That’s not quite true. For example, if you study the KdV equation which describes shallow water wave, the natural wave is the *soliton*. Same goes for light in a fiber optic. These can be related to asymptotically sinusoidal wave satisfying the Schrodinger equation, through the process call inverse scattering.

In general, the natural wave we want to study are solitons. Over time, solitons keep its shape as it moves, while being sturdy and highly resistant against disturbance. This allows us to think of them as concrete object.

When it comes to physical field, it’s common for those field to satisfy a law that is both time and space invariant. After all, we expect the law of physics to be unchanged over time and space, so as long as there are no external forces we expect these fields to be space and time invariant. In that case, complex exponential on imaginary axis has a very specific property: it diagonalizes the translation, in other word, translation only causes a multiplication by a constant factor. If the equation is also linear, which is a common situation when you’re looking at *perturbed* equation (that is, equation describe tiny changes from the equilibrium), then these equation are linear and hence has superposition, so complex exponential on imaginary axis satisfies all the other properties of solitons automatically. This makes them the most natural wave. Sine wave is equivalent to these wave, but in real number.

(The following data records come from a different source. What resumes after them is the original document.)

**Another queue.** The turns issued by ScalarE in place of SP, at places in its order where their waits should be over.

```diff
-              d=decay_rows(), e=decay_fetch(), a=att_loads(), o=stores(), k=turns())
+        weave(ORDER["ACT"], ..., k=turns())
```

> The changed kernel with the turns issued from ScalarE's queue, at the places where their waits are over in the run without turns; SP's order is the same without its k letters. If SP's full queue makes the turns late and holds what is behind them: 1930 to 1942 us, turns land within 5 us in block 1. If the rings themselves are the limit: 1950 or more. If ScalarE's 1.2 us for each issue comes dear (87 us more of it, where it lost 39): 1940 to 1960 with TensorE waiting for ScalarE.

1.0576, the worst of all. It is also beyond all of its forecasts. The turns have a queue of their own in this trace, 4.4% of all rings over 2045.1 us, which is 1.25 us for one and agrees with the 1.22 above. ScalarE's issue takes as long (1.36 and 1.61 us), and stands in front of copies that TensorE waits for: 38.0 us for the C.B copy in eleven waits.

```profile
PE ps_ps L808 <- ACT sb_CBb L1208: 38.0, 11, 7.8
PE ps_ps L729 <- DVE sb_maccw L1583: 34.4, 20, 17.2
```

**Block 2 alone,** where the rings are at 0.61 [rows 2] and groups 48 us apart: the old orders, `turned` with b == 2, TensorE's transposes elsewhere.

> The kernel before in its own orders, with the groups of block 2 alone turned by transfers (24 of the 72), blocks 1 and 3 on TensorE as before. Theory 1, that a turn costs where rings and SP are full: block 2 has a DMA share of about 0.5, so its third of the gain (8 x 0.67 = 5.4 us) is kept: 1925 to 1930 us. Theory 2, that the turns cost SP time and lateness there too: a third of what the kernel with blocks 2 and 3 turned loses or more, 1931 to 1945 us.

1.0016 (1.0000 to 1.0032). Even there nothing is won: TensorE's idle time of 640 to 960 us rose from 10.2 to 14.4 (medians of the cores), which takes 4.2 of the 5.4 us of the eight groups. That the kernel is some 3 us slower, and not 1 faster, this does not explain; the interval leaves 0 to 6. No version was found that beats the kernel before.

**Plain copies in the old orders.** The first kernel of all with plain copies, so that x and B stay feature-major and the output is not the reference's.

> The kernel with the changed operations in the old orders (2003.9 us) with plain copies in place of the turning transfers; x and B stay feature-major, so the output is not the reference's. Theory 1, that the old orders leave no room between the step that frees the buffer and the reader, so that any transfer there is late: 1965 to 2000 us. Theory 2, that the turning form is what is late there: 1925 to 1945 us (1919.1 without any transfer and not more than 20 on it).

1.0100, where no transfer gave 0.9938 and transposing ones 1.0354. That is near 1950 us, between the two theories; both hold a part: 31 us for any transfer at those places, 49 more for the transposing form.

If the law is not space invariant but time invariant, due to an effect that is localized in space, one can look at the far-field approximation: what do the waves look like far enough, where they behave almost as if there are no external forces, and the above analysis still work approximately.

The difficulty started to come in when you no longer have perturbed equations and have to face non-linear equation. Then you would have to look at solitons that are very different from sine waves.